Where the records below reach the line containing "in range(KC)] for", start transcribing, and end with the line containing "## Trying a fix", exactly and with nothing else added.

==== RECORD SET

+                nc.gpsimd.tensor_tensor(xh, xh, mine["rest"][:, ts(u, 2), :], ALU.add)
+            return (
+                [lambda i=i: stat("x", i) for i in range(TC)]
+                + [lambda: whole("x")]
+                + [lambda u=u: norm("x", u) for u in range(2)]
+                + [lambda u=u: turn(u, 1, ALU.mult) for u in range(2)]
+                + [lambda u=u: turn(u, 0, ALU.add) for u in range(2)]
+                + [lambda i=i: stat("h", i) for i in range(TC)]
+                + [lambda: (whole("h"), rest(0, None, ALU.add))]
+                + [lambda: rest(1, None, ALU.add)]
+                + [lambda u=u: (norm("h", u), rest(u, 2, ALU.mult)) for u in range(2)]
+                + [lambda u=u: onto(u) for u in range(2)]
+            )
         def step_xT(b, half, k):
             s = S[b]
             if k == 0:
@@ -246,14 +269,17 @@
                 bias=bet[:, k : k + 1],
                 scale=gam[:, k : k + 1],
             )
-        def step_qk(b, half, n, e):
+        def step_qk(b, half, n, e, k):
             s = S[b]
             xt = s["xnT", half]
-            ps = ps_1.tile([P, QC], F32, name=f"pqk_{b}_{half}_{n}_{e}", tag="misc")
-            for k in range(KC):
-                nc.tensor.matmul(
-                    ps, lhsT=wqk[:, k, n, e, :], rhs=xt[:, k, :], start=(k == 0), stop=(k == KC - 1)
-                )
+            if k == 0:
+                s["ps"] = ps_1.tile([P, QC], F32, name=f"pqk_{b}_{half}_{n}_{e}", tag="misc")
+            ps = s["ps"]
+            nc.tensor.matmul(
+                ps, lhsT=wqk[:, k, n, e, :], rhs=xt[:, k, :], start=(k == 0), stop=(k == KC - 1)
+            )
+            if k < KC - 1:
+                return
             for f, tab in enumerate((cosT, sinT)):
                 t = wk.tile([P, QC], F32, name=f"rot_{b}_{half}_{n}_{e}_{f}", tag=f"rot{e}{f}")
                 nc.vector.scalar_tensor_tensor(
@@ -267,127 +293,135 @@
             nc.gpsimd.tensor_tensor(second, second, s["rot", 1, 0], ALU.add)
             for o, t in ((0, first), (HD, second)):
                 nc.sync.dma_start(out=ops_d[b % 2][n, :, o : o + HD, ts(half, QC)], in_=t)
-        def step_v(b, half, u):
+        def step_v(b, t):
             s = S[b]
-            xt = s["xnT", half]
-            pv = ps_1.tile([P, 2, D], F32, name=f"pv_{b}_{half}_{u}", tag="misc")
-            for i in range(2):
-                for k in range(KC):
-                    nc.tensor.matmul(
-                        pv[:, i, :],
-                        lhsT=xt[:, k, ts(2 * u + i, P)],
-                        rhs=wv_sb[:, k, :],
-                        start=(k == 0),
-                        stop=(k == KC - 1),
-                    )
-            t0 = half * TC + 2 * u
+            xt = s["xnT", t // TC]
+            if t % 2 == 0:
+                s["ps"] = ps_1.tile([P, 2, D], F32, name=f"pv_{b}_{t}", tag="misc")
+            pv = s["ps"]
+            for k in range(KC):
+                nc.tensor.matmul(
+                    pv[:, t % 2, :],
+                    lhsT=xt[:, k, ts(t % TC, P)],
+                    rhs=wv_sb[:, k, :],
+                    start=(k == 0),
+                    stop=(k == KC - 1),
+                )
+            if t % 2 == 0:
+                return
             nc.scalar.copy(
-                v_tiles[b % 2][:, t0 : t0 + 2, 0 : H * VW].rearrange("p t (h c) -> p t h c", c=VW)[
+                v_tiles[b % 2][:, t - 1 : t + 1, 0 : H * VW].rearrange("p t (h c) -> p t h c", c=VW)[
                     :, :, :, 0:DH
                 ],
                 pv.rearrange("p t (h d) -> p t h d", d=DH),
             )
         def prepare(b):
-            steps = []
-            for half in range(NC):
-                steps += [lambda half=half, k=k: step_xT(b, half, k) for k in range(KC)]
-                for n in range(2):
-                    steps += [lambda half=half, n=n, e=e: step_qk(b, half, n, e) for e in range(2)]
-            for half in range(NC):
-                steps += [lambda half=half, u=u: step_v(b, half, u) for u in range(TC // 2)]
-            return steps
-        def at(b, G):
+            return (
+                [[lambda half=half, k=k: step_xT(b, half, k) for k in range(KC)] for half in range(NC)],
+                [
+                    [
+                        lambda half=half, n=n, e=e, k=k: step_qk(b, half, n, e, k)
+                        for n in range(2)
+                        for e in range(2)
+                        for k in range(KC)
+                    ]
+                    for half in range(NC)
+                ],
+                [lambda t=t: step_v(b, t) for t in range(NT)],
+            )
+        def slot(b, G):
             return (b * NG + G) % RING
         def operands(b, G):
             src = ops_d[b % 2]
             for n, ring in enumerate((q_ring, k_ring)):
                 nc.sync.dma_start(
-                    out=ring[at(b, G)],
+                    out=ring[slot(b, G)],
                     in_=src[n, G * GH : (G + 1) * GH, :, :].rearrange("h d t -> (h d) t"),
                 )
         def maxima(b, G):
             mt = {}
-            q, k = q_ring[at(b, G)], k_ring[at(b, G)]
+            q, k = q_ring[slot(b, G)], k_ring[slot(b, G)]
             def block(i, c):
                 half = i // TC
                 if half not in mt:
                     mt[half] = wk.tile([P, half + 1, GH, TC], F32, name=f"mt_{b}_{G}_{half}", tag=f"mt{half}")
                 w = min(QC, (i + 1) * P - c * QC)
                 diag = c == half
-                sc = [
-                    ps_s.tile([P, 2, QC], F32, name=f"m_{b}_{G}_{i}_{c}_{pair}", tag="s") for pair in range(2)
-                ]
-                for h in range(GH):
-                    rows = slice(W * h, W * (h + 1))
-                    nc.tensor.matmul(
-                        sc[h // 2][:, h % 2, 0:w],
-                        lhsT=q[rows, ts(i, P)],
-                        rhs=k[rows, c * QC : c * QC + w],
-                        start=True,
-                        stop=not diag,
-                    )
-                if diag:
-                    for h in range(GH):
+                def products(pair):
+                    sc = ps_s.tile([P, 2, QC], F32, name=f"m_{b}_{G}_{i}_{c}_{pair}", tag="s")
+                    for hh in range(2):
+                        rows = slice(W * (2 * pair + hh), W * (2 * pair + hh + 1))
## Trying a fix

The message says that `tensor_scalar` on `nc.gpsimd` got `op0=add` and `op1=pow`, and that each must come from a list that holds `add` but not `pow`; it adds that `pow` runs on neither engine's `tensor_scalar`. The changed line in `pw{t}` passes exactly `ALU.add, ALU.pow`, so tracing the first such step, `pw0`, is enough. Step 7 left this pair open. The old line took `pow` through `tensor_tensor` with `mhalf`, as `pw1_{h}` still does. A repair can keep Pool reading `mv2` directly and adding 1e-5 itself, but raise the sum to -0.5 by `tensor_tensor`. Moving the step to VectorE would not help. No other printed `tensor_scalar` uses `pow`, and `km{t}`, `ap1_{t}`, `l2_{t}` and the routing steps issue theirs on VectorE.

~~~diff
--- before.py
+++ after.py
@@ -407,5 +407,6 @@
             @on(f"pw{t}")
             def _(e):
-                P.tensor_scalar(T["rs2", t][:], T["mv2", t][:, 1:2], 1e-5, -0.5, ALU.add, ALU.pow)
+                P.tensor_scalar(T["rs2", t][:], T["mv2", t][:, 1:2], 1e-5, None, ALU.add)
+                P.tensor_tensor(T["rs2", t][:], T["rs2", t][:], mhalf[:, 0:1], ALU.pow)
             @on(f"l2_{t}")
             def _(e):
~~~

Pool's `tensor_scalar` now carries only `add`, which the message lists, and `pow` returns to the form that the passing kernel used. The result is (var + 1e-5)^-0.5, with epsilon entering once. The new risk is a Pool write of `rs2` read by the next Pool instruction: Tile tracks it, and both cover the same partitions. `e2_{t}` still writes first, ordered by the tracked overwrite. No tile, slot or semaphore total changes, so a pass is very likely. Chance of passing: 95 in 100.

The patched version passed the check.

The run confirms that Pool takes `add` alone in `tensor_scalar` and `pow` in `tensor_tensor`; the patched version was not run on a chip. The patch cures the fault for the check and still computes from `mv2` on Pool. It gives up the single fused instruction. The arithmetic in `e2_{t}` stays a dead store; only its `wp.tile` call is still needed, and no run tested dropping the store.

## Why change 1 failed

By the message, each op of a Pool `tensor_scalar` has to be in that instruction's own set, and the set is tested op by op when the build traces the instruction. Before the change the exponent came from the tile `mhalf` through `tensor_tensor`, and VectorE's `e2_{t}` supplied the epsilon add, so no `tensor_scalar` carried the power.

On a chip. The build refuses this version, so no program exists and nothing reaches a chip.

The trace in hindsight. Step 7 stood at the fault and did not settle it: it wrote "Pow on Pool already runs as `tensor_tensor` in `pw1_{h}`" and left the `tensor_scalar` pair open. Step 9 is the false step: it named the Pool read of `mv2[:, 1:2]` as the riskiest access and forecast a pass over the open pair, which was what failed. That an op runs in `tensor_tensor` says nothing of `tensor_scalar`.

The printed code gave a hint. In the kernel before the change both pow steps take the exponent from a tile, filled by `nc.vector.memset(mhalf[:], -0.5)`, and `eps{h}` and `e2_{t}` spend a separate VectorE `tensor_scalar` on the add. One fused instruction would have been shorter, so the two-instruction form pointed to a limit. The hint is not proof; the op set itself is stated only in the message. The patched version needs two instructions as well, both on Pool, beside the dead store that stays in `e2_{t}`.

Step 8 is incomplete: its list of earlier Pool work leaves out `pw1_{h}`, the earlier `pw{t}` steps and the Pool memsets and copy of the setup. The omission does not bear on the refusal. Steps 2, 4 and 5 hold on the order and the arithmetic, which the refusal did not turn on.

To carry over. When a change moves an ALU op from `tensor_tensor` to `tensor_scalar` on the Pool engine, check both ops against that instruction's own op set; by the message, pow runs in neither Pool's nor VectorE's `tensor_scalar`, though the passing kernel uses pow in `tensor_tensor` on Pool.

========

**ANSWER SECTION**:
+                [[lambda half=half, k=k: step_xT(b, half, k) for k in range(KC)] for half in range(NC)],
+                [
+                    [
+                        lambda half=half, n=n, e=e, k=k: step_qk(b, half, n, e, k)
+                        for n in range(2)
+                        for e in range(2)
+                        for k in range(KC)
+                    ]
+                    for half in range(NC)
+                ],
+                [lambda t=t: step_v(b, t) for t in range(NT)],
+            )
+        def slot(b, G):
             return (b * NG + G) % RING
         def operands(b, G):
             src = ops_d[b % 2]
             for n, ring in enumerate((q_ring, k_ring)):
                 nc.sync.dma_start(
-                    out=ring[at(b, G)],
+                    out=ring[slot(b, G)],
                     in_=src[n, G * GH : (G + 1) * GH, :, :].rearrange("h d t -> (h d) t"),
                 )
         def maxima(b, G):
             mt = {}
-            q, k = q_ring[at(b, G)], k_ring[at(b, G)]
+            q, k = q_ring[slot(b, G)], k_ring[slot(b, G)]
             def block(i, c):
                 half = i // TC
                 if half not in mt:
                     mt[half] = wk.tile([P, half + 1, GH, TC], F32, name=f"mt_{b}_{G}_{half}", tag=f"mt{half}")
                 w = min(QC, (i + 1) * P - c * QC)
                 diag = c == half
-                sc = [
-                    ps_s.tile([P, 2, QC], F32, name=f"m_{b}_{G}_{i}_{c}_{pair}", tag="s") for pair in range(2)
-                ]
-                for h in range(GH):
-                    rows = slice(W * h, W * (h + 1))
-                    nc.tensor.matmul(
-                        sc[h // 2][:, h % 2, 0:w],
-                        lhsT=q[rows, ts(i, P)],
-                        rhs=k[rows, c * QC : c * QC + w],
-                        start=True,
-                        stop=not diag,
-                    )
-                if diag:
-                    for h in range(GH):
+                def products(pair):
+                    sc = ps_s.tile([P, 2, QC], F32, name=f"m_{b}_{G}_{i}_{c}_{pair}", tag="s")
+                    for hh in range(2):
+                        rows = slice(W * (2 * pair + hh), W * (2 * pair + hh + 1))
## Trying a fix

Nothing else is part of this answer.